Where does the string "scale" occur in the records below? Copy every line that holds it.

▸ INPUT
──────

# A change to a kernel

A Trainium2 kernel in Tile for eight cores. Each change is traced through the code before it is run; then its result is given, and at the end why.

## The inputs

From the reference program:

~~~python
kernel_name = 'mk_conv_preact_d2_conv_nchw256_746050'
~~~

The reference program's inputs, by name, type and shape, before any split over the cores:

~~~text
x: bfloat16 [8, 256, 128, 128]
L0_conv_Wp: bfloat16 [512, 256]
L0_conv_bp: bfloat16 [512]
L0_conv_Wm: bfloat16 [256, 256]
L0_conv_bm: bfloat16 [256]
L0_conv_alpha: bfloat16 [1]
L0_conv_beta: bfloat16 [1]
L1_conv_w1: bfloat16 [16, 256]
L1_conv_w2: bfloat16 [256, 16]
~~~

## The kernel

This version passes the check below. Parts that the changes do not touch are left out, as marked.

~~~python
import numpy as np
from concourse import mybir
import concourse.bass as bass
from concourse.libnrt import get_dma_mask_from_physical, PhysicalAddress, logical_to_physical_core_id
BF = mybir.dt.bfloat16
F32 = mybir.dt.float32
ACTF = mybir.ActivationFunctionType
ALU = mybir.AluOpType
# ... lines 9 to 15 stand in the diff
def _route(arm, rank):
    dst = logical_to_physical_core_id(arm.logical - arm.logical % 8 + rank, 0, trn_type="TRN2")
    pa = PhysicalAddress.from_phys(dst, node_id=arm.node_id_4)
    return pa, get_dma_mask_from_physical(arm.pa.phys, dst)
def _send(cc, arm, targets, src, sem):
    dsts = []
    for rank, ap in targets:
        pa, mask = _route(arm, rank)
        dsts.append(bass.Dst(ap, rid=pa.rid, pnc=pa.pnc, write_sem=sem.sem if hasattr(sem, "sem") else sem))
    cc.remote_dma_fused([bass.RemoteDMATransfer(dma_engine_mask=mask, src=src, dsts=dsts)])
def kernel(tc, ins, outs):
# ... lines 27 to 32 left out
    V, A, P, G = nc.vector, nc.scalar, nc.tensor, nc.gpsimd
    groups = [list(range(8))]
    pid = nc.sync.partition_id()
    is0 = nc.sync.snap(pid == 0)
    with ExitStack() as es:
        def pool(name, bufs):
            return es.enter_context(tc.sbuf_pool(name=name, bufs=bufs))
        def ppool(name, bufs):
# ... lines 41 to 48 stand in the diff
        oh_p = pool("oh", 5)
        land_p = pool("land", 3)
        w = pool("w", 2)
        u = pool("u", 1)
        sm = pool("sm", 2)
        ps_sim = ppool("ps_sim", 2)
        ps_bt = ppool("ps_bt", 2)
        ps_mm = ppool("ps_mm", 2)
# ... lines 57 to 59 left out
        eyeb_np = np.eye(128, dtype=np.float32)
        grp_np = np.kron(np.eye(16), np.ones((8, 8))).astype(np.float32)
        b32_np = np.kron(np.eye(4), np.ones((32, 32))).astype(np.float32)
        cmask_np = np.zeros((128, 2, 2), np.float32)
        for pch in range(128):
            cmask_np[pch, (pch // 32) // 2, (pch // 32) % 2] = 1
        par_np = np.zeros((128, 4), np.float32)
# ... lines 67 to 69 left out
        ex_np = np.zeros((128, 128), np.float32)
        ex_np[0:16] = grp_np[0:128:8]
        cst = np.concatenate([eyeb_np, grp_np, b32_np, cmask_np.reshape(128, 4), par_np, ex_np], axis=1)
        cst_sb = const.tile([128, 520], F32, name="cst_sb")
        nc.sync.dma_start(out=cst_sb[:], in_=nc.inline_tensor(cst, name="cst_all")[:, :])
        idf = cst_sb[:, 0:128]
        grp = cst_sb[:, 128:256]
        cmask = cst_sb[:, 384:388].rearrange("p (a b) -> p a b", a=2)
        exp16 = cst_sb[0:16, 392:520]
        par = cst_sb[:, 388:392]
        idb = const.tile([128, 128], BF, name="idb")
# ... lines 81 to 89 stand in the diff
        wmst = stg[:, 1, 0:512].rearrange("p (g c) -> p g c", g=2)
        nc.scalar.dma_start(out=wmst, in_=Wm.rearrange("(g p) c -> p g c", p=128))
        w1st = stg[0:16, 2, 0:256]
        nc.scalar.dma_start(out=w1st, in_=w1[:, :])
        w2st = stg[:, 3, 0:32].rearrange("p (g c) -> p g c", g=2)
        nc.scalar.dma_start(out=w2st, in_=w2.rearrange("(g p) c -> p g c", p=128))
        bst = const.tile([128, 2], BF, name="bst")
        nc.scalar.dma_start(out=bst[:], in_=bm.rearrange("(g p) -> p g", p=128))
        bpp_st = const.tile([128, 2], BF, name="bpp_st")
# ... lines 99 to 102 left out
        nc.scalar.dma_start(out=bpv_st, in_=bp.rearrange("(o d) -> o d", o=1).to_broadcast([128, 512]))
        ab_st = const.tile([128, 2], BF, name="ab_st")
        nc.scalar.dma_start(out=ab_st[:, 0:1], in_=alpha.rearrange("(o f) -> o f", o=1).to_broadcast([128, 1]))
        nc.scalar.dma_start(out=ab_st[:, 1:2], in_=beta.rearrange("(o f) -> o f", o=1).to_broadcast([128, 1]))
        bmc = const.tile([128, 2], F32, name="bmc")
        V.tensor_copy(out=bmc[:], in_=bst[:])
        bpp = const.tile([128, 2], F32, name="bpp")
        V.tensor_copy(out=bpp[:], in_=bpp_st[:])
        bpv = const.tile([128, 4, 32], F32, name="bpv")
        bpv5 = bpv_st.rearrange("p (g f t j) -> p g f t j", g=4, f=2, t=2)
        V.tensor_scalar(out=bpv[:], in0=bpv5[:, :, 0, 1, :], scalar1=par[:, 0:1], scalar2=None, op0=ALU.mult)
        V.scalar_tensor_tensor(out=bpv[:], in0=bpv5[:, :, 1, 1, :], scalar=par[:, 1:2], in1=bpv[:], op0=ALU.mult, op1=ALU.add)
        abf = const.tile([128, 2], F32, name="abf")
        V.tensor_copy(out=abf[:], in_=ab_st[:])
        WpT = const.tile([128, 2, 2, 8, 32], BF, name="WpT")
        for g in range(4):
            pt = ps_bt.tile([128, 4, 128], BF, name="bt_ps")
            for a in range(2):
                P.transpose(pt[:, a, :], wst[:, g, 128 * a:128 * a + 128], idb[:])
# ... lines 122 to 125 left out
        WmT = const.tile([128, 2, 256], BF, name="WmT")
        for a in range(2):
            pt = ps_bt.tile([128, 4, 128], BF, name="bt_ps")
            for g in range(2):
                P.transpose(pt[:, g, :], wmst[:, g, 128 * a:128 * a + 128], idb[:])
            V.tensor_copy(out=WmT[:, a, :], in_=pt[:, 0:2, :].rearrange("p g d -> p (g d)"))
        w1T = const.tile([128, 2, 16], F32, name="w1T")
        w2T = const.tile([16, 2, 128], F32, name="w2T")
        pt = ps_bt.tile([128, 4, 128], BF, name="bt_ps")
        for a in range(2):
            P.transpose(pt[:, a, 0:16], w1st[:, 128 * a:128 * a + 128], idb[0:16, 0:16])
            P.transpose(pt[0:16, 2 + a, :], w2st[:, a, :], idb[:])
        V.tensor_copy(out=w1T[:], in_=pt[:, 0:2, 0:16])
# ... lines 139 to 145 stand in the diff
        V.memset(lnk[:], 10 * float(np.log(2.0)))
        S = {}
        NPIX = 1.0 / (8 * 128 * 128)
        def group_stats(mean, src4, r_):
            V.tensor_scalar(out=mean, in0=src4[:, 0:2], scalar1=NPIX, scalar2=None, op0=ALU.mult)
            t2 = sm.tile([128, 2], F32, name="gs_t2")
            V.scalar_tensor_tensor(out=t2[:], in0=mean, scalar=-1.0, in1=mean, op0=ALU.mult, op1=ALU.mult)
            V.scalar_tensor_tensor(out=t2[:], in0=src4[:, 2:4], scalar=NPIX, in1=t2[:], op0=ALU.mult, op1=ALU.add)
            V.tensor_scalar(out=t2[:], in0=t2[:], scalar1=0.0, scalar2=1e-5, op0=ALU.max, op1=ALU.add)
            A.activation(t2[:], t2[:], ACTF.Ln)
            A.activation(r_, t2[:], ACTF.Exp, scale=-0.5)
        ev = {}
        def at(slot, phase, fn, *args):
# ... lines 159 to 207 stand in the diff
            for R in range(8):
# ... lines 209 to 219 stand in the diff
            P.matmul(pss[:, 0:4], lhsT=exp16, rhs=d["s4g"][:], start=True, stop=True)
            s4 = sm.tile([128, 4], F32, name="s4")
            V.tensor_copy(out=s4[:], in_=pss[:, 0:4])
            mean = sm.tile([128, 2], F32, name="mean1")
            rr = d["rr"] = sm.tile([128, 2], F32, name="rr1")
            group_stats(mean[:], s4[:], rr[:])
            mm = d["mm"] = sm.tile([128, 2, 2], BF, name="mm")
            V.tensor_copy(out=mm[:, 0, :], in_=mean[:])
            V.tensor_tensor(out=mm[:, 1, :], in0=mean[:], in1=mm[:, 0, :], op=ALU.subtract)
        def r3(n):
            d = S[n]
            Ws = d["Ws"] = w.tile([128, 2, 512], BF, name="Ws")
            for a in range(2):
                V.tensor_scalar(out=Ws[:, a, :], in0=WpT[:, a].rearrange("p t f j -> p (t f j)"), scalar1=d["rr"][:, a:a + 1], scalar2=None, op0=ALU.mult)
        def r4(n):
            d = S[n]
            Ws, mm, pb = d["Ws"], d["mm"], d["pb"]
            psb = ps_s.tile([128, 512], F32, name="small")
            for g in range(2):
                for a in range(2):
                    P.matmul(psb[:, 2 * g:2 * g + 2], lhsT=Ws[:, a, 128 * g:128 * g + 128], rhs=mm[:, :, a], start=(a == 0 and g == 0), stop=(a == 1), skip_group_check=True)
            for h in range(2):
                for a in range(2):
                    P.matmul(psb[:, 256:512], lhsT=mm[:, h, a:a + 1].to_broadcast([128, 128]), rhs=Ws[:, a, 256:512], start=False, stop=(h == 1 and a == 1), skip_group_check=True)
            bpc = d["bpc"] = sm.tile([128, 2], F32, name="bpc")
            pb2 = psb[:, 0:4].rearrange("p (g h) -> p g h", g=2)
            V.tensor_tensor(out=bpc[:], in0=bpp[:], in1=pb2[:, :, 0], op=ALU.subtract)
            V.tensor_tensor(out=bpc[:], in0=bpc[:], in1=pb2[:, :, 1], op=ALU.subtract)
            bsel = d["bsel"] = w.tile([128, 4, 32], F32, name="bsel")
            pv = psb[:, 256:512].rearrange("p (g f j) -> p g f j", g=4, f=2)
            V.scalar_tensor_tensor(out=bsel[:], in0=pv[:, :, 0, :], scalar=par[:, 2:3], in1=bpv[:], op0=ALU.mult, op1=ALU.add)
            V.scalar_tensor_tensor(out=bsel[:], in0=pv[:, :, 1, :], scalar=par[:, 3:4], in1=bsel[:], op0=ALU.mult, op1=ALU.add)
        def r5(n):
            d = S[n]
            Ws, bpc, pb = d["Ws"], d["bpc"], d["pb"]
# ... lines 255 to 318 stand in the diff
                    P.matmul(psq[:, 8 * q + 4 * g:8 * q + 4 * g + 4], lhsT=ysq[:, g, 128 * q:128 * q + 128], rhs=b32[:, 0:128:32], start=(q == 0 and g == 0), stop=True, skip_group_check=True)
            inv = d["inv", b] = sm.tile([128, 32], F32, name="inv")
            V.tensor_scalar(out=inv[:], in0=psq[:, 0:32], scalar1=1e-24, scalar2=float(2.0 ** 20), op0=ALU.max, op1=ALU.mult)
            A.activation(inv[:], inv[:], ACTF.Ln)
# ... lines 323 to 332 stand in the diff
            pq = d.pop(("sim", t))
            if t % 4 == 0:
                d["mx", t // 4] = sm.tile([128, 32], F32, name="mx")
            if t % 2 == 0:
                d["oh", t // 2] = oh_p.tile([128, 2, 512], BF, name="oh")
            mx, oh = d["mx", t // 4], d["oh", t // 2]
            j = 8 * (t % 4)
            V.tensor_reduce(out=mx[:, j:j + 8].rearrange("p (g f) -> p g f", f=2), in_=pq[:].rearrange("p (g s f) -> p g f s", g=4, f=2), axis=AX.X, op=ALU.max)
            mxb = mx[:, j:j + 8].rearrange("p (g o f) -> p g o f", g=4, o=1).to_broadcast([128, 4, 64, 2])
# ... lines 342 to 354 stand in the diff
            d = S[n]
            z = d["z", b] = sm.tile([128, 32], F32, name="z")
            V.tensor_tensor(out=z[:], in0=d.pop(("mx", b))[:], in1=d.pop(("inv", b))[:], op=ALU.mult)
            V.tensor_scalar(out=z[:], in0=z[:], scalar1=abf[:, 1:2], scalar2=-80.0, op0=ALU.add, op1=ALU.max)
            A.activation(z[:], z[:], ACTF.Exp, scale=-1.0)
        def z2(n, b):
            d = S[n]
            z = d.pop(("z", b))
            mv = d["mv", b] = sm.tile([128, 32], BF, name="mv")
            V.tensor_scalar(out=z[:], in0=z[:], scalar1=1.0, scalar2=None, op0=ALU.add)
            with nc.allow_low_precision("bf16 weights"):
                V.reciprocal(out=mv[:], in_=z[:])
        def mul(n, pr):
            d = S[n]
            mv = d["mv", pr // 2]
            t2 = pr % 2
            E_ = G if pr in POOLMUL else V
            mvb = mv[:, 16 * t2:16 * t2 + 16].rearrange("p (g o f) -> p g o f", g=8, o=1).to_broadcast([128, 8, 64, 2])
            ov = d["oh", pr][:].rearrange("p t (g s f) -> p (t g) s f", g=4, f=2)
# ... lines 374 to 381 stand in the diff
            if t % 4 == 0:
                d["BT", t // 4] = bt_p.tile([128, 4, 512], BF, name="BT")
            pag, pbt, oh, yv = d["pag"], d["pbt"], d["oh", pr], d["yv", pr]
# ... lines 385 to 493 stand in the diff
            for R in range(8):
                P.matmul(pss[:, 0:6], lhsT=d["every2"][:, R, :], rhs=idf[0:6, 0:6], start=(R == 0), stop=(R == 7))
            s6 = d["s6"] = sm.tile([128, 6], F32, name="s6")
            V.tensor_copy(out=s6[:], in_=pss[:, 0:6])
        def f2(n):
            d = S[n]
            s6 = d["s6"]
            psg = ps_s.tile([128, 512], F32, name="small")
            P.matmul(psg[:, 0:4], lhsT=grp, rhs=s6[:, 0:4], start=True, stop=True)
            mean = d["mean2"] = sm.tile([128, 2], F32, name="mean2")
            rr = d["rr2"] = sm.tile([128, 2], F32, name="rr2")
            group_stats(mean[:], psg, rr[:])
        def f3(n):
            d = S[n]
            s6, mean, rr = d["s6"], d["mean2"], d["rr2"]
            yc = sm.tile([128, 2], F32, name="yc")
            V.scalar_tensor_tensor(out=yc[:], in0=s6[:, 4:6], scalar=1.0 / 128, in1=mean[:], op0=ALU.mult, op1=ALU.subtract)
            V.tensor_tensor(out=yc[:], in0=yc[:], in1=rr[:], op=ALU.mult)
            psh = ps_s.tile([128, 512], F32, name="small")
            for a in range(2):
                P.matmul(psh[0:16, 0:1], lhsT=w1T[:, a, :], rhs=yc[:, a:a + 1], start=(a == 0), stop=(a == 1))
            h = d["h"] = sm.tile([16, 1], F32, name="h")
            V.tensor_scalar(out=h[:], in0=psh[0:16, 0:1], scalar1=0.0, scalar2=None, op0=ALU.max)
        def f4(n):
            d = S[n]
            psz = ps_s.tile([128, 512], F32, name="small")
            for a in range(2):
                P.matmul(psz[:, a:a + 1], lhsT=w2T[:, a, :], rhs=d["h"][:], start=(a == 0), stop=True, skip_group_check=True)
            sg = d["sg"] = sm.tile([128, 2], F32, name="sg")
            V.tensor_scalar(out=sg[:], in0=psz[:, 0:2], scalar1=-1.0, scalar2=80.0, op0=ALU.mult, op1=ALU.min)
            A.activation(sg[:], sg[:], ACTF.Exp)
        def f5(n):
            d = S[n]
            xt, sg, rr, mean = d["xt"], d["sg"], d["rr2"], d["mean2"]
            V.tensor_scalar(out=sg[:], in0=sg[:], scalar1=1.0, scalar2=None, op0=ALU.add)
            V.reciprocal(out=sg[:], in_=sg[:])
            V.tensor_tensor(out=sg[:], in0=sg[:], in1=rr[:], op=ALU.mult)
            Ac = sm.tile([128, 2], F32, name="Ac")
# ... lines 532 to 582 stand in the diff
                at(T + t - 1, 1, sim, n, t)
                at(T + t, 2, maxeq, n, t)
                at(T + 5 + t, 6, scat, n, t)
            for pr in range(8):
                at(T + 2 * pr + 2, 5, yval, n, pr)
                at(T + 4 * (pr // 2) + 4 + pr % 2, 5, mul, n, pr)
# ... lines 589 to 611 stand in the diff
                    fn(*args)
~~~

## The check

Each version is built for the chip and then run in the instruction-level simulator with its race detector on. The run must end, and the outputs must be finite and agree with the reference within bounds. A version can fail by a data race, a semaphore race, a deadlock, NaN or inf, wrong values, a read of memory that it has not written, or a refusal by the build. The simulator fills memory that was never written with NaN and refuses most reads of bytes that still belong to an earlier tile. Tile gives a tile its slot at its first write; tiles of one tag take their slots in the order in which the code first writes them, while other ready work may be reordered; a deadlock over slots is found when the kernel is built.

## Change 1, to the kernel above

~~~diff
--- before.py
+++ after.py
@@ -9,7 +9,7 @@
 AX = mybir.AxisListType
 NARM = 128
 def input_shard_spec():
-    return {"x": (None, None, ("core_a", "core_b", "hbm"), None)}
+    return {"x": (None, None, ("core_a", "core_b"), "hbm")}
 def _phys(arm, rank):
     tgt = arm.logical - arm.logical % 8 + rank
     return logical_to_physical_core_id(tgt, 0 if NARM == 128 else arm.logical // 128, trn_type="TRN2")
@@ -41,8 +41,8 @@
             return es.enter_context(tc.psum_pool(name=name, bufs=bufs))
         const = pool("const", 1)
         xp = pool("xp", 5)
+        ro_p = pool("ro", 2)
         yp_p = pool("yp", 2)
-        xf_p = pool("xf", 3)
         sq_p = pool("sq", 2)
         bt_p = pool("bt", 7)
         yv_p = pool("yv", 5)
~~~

──────

▸ WRITTEN SOLUTION
            A.activation(r_, t2[:], ACTF.Exp, scale=-0.5)
            A.activation(z[:], z[:], ACTF.Exp, scale=-1.0)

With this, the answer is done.